Last year the government introduced a number of initiatives to help businesses during COVID-19 lockdowns, most notably the Bounce Back Loan Scheme (BBLS) and Coronavirus Business Interruption Loan Scheme (CBILS). Despite this intervention, many businesses will not recover, leading to an increase in defaults. Collections and recoveries require specialist skill sets, and lenders will be under pressure to meet demand, while actively preventing fraud and making sure they are treating customers fairly.
We explain the eight key areas where a two-stage data-driven approach to collections and recoveries can streamline your processes, support vulnerable customers.

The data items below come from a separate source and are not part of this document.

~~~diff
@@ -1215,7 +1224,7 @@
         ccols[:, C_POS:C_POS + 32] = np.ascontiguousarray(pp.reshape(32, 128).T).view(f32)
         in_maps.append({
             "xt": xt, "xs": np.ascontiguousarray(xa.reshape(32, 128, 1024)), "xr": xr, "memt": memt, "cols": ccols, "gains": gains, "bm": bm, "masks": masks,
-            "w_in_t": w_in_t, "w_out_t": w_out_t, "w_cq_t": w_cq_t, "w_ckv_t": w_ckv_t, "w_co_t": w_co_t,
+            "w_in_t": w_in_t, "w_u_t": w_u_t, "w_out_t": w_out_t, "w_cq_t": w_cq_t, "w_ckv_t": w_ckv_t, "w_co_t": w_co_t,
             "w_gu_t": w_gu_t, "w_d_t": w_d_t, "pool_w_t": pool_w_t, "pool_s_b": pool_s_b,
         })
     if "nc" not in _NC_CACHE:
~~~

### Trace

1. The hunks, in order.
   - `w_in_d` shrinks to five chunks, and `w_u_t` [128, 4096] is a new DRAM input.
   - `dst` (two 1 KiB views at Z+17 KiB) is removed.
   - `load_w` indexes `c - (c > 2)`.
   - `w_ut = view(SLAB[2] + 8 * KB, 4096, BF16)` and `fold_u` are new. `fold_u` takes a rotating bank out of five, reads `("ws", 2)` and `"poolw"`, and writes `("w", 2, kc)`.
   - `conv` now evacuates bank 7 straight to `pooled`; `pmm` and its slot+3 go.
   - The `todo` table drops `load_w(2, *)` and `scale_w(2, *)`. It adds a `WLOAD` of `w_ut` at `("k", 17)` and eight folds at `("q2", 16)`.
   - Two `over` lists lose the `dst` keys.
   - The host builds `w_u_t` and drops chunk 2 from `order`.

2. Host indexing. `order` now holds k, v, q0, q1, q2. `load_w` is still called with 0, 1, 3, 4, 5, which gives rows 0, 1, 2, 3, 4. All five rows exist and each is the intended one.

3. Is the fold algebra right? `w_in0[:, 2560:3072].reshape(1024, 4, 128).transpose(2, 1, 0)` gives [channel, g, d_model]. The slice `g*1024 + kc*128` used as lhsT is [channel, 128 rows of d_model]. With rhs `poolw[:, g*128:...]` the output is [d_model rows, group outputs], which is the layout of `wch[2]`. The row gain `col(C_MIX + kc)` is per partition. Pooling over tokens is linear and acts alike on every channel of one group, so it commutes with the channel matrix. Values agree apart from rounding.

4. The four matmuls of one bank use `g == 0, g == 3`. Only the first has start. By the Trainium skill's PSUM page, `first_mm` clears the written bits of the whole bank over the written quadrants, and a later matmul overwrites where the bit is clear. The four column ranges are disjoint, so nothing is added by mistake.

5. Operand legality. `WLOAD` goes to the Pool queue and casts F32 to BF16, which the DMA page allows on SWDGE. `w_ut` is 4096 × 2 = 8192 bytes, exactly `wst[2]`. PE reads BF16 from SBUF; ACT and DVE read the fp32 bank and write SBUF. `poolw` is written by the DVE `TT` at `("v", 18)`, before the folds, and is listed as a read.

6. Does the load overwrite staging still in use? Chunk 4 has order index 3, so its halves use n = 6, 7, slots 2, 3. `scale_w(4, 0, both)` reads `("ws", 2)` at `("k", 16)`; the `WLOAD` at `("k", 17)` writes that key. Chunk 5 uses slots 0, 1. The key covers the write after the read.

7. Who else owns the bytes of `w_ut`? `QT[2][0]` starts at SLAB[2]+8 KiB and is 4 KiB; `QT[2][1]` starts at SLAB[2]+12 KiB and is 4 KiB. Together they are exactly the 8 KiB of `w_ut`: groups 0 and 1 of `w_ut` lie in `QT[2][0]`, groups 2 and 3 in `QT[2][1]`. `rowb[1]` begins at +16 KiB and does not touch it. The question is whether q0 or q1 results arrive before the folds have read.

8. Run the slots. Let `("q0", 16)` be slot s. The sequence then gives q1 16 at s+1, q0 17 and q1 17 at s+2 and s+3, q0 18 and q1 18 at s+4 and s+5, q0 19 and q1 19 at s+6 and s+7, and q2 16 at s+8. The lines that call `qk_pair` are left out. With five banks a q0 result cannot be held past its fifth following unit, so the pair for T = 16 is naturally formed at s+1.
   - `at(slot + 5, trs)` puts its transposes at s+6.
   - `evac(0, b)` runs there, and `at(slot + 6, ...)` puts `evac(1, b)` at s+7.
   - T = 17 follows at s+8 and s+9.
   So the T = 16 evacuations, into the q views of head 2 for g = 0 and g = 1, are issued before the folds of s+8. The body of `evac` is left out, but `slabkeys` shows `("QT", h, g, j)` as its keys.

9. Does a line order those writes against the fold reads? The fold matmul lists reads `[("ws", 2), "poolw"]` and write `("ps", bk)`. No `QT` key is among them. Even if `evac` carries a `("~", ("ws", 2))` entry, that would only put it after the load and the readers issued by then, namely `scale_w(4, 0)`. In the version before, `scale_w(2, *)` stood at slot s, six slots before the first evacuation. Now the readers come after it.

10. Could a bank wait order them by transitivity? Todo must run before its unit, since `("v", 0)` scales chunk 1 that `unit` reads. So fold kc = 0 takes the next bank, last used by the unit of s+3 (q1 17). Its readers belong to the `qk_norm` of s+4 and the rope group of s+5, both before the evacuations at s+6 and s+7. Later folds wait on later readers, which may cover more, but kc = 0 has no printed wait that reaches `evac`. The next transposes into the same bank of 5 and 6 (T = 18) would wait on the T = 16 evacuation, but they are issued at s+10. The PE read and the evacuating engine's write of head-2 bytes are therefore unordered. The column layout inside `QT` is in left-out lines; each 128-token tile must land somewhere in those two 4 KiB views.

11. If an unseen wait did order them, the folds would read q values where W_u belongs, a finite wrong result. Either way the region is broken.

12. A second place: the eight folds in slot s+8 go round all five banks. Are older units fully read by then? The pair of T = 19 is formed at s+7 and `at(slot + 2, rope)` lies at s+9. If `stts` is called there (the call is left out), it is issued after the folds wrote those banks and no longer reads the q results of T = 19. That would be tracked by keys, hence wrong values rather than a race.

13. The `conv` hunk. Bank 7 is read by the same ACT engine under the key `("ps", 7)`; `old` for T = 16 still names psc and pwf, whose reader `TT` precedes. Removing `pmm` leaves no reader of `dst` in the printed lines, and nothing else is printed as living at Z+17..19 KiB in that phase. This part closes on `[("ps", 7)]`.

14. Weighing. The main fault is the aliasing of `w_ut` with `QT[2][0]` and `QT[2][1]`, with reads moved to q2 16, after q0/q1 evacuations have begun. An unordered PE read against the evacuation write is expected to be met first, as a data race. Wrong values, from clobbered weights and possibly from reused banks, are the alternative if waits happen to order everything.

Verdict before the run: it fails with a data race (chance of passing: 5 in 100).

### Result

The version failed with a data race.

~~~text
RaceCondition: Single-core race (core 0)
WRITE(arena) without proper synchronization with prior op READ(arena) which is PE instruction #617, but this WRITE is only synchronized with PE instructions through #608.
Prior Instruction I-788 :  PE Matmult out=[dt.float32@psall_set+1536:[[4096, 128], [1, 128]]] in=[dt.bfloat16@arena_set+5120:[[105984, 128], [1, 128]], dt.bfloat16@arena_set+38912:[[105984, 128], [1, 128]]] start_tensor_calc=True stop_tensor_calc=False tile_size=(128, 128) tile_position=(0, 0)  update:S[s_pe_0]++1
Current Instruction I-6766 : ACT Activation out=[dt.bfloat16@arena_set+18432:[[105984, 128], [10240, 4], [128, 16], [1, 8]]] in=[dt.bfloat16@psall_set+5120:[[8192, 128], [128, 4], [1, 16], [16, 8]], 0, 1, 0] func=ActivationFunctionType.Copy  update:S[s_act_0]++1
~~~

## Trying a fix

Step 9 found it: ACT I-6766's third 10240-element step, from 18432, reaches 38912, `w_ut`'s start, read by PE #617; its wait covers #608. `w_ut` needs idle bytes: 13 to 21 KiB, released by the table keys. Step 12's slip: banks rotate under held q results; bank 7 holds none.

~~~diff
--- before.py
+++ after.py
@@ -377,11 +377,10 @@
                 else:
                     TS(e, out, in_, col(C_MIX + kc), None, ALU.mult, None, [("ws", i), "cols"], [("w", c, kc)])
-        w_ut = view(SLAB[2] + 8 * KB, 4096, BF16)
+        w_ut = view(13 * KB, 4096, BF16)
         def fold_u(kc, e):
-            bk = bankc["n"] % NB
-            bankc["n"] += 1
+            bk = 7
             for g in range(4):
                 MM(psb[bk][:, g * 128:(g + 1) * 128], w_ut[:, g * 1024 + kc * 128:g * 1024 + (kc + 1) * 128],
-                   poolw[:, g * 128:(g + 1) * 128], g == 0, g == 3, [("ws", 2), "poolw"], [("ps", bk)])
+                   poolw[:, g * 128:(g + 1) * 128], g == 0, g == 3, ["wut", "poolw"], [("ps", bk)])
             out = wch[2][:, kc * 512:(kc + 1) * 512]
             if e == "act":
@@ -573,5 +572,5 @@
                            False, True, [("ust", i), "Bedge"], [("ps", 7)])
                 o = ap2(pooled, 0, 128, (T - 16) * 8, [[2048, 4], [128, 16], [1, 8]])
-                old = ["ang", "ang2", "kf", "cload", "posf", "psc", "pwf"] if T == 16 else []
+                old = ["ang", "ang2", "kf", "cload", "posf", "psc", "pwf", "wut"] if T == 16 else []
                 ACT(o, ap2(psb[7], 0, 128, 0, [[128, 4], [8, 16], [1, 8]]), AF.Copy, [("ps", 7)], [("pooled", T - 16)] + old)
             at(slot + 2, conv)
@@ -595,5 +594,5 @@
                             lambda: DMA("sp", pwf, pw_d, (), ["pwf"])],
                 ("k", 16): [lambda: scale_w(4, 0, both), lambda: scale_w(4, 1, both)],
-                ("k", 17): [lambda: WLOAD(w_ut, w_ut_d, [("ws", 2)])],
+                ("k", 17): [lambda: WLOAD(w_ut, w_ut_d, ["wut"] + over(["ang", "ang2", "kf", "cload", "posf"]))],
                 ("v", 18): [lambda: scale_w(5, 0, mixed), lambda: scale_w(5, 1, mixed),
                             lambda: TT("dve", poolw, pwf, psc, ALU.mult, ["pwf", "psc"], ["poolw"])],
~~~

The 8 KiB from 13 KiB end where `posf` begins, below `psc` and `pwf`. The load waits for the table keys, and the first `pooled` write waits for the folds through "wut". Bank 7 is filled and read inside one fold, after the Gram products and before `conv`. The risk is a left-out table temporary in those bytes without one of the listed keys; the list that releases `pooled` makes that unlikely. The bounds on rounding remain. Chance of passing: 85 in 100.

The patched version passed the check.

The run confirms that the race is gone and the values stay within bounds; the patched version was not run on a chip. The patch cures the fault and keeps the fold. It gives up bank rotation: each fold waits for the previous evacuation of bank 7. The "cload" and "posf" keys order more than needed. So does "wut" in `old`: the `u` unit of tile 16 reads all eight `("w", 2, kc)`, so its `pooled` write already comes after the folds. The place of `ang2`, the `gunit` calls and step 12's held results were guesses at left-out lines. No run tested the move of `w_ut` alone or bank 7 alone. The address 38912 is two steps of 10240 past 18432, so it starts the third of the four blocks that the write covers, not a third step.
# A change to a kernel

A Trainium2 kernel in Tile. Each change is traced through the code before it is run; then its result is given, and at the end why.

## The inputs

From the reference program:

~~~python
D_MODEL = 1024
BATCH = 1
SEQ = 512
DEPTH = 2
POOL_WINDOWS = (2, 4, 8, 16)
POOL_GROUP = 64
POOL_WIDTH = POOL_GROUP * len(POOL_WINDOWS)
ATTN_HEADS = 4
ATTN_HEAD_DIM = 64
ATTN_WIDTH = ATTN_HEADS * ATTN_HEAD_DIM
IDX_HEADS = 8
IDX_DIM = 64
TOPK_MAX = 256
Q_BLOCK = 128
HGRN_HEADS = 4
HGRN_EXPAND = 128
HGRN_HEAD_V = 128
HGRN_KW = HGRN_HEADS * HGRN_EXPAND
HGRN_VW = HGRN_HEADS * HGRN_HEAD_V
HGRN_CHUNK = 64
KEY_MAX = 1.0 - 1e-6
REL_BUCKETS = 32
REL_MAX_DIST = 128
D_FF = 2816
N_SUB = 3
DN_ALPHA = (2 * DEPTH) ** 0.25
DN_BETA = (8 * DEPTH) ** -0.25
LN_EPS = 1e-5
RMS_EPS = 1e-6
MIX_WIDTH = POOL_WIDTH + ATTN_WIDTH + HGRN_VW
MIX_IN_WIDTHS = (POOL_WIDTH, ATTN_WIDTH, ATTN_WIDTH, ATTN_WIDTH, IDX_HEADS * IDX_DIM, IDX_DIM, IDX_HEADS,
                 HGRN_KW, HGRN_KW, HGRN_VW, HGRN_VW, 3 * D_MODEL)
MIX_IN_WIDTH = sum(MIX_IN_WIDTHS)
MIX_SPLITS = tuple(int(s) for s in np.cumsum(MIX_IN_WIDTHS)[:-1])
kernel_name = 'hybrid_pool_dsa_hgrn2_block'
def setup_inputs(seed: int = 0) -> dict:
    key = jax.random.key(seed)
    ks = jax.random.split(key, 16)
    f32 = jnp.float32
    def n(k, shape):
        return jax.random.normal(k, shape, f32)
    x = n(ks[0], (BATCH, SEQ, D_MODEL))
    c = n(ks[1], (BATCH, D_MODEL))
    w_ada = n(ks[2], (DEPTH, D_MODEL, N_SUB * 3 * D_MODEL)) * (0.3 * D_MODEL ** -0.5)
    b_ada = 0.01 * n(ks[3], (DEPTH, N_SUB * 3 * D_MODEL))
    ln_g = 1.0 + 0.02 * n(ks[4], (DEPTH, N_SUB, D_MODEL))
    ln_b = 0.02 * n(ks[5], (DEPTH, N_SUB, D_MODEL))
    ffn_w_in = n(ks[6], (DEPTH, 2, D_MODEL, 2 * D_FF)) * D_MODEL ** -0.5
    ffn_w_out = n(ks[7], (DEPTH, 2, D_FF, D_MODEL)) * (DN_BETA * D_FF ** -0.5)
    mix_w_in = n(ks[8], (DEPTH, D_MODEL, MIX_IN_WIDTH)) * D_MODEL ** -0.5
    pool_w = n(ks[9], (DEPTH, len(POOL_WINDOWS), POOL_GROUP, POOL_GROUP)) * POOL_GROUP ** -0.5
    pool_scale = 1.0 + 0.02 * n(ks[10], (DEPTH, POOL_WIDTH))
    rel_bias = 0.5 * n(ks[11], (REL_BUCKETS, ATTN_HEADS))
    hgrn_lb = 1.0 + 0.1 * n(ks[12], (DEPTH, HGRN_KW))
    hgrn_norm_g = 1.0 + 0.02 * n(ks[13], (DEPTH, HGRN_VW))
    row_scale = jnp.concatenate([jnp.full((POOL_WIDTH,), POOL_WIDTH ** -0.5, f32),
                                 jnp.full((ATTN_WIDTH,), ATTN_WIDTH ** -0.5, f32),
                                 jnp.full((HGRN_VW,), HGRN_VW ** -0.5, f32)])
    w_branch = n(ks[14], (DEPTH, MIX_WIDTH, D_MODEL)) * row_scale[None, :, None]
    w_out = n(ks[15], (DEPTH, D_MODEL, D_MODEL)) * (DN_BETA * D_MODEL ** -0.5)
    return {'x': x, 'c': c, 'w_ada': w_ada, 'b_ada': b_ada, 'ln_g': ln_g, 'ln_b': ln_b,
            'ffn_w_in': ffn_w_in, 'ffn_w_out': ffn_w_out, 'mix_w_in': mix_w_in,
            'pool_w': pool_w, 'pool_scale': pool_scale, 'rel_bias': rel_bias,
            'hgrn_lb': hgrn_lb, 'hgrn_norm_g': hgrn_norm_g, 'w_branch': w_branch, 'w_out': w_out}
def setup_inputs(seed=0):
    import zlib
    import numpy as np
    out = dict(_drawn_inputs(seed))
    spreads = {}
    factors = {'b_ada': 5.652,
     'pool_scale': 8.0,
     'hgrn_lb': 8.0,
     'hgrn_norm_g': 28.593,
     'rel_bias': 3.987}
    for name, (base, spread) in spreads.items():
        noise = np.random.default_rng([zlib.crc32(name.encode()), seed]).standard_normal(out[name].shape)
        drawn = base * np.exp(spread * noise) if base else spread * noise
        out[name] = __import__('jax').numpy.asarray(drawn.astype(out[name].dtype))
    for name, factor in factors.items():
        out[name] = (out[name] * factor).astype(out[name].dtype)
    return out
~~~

A data-driven approach to collections and recoveries can help lenders manage the process and meet compliance obligations for the British Business Bank (BBB). There are eight key areas where efficient use of data can have a positive impact on CBILS and BBLS recoveries:
Making sure client data is up to date and drawing on external sources to fill in the blanks
Identifying vulnerable customers to improve safeguarding activity
Detecting customers in difficulty and promoting early intervention
Establishing a re-payment schedule and tracking missed payments
Monitoring each stage of the collection process to ensure compliance
Checking for key fraud indicators using a combination of internal and external data to develop a prediction model
Developing a predictive customer data model for efficient resourcing and ensuring teams stay within their operational capacity
Generating and tracking key performance indicators using a balanced dashboard and workflow tool to track workload, and manage customer contact and responses efficiently
Figure 1: Data led collections and recoveries approach
A data-driven approach to collection and recoveries consists of two stages, as outlined below. Essentially these two stages aim to put together all the information needed to optimise the collections and recoveries customer data model. This allows firms to gauge the scale of operational resources and use data analytics to gain further insight on how best to manage the process for each customer (through cohort analysis).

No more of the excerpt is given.